Note: Loading CRS inband uses anomaly scoring but skips the outofband-only
SendAlert()that the hub'scrsconfig applies. Detected attacks are blocked per-request (HTTP 403) but do not automatically create LAPI ban decisions. Persistent bans still require the agent detecting repeated attacks via Traefik log patterns.
Despite the Helm values using namespace/podName syntax, the chart generates a file-based acquisition config that watches /var/log/containers/traefik-*_traefik_*.log on each node's filesystem. The agent on the node where Traefik is NOT running will log a warning:
No matching files for pattern /var/log/containers/traefik-*_traefik_*.log
This is expected — only the agent on the same node as the Traefik pod reads Traefik logs.
Symptom: CI pipeline fails with 403 Forbidden on PATCH /v2/.../blobs/uploads/<uuid>?_state=.... Backend / Harbor logs show no errors. Credentials test fine. POST (initiate upload) returns 202 ✓.

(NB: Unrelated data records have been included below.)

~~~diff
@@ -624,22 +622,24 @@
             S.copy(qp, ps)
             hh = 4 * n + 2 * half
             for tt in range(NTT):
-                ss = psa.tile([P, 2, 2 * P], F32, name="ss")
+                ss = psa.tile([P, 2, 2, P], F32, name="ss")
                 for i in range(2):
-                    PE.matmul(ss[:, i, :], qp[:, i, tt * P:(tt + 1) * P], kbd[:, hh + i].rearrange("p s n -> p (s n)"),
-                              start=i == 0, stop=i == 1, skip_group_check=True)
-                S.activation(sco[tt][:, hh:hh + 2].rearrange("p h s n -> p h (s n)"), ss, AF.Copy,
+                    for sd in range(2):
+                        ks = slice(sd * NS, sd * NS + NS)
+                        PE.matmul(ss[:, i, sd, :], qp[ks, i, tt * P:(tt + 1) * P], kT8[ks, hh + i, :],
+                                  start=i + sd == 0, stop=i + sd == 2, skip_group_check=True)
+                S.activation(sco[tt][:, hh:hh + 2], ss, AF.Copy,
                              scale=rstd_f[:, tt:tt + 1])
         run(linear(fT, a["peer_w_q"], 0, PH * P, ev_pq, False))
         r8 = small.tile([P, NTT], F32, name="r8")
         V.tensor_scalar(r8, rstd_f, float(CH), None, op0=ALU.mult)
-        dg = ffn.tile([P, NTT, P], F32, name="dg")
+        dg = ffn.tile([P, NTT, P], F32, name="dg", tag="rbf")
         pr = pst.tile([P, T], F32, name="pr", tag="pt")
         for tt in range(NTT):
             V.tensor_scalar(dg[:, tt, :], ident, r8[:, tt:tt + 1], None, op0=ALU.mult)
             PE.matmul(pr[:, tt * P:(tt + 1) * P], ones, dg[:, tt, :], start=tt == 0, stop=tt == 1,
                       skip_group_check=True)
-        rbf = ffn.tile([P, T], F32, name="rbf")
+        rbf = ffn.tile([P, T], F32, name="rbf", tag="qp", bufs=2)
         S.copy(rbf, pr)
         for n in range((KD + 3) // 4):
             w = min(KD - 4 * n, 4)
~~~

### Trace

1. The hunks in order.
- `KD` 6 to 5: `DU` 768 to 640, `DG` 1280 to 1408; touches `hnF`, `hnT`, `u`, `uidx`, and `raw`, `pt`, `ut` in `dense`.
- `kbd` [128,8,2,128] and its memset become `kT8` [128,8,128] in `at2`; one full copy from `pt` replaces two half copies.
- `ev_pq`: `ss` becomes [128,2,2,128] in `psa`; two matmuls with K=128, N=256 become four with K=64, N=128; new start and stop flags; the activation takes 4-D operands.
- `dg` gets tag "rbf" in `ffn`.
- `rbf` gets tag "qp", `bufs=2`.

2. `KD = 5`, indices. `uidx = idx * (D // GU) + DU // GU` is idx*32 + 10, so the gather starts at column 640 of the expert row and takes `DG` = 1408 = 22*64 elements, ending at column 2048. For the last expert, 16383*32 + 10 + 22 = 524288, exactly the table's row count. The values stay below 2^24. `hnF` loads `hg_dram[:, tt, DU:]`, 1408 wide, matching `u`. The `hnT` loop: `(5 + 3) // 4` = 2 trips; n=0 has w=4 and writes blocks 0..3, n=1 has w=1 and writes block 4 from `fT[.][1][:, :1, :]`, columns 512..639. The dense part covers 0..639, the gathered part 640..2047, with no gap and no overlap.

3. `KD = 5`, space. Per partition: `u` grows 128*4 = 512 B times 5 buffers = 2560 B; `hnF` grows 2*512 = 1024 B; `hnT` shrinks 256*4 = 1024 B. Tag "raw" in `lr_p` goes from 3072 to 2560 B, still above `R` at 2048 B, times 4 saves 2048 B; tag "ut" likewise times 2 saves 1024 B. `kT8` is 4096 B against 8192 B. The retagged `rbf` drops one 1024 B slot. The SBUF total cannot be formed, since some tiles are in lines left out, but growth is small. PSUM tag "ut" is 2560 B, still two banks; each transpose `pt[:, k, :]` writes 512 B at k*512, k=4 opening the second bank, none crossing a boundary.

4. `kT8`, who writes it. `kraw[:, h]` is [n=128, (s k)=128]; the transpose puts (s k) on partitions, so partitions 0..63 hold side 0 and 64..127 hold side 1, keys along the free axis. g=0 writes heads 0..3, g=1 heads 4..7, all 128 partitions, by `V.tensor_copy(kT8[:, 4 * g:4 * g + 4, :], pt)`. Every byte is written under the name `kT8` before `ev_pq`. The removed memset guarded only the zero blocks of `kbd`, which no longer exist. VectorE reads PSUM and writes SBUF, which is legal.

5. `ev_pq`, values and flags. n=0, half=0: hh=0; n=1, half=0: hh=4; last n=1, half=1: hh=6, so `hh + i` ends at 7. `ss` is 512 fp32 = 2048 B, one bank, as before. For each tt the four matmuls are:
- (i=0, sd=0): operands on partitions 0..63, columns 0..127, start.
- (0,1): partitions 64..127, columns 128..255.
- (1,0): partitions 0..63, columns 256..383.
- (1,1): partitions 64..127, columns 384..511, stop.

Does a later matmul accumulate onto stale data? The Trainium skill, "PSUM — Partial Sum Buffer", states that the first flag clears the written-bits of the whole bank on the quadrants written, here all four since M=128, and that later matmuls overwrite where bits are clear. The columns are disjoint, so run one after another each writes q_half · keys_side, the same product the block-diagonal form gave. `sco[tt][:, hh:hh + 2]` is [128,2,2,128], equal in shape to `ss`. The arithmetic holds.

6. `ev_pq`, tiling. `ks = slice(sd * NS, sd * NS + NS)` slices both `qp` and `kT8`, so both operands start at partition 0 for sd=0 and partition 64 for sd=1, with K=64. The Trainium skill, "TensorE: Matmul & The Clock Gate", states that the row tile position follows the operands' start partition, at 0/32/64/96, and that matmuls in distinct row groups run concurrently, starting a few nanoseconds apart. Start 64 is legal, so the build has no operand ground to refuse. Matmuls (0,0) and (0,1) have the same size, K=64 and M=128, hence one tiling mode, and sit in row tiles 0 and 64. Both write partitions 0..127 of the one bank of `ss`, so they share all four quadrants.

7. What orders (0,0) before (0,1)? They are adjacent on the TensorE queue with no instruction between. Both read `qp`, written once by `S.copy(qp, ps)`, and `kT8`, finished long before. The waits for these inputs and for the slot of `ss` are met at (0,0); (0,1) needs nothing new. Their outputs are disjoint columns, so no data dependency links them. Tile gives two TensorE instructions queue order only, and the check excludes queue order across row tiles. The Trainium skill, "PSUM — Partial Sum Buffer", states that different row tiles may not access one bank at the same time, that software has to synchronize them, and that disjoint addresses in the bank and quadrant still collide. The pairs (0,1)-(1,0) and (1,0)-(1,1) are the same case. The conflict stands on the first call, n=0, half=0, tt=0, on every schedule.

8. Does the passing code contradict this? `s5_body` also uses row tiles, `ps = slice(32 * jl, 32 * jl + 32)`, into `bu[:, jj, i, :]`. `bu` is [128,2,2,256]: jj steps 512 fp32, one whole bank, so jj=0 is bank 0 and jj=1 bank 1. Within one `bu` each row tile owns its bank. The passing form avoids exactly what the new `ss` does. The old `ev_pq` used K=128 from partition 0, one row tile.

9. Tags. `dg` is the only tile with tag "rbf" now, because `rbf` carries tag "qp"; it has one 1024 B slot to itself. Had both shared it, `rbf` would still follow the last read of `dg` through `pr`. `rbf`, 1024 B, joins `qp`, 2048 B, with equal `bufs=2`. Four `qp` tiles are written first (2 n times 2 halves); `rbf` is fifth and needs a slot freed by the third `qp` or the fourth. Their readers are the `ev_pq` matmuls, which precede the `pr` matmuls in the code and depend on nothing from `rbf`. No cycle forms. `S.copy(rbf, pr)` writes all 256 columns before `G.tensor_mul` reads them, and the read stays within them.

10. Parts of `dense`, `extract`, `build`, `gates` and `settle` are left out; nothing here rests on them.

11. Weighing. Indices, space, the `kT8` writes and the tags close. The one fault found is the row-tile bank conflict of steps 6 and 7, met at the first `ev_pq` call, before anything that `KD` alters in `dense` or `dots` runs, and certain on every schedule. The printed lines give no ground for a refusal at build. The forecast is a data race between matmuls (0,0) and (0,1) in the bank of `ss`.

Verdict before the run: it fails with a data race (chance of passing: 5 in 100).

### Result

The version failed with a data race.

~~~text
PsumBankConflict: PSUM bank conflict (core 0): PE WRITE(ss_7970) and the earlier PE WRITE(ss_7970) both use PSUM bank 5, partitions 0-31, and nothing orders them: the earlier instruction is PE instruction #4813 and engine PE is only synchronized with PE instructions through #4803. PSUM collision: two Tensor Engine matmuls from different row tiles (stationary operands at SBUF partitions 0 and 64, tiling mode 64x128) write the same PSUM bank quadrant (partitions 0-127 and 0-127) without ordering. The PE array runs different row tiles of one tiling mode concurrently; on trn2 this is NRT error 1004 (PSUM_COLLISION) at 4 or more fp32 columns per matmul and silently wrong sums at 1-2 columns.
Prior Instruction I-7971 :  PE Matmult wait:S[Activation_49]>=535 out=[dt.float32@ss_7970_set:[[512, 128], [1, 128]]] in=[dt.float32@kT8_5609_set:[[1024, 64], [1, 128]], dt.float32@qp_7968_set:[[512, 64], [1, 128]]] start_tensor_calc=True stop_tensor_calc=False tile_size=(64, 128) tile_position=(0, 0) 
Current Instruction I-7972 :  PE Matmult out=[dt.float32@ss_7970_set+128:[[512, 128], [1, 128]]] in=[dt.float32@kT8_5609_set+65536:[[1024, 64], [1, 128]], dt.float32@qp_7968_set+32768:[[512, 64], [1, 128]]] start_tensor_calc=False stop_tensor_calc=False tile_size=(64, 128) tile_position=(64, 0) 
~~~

Root cause: OWASP CRS anomaly scoring in the AppSec component flags binary PATCH request bodies (image layer data) with scores of 5–10, which exceeds the blocking threshold. The 403 is returned by Traefik's bouncer plugin — the request never reaches Harbor.
Diagnosis:
kubectl -n crowdsec logs deploy/crowdsec-appsec --since=30m | grep "WAF block"
# WAF block: anomaly score block: anomaly: 10, from 10.244.3.221 (10.244.1.6)
# The first IP is the source pod; the second is the Traefik pod forwarding it.
Fix: Add the K8s pod CIDR to clientTrustedIPs in the Traefik CrowdSec bouncer middleware. In-cluster traffic from pods is trusted internal traffic.
# k8s-cluster-config/core-components/traefik/values.yaml
clientTrustedIPs:
- "192.168.88.0/24"
- "192.168.20.0/24"
- "192.168.100.0/24"
- "10.244.0.0/16" # K8s pod CIDR — bypasses AppSec for in-cluster traffic
Key debugging insight: When a WAF blocks a request, the backend sees nothing — 403 comes from Traefik. Always check crowdsec-appsec logs first when facing unexplained 403s on specific HTTP methods/paths.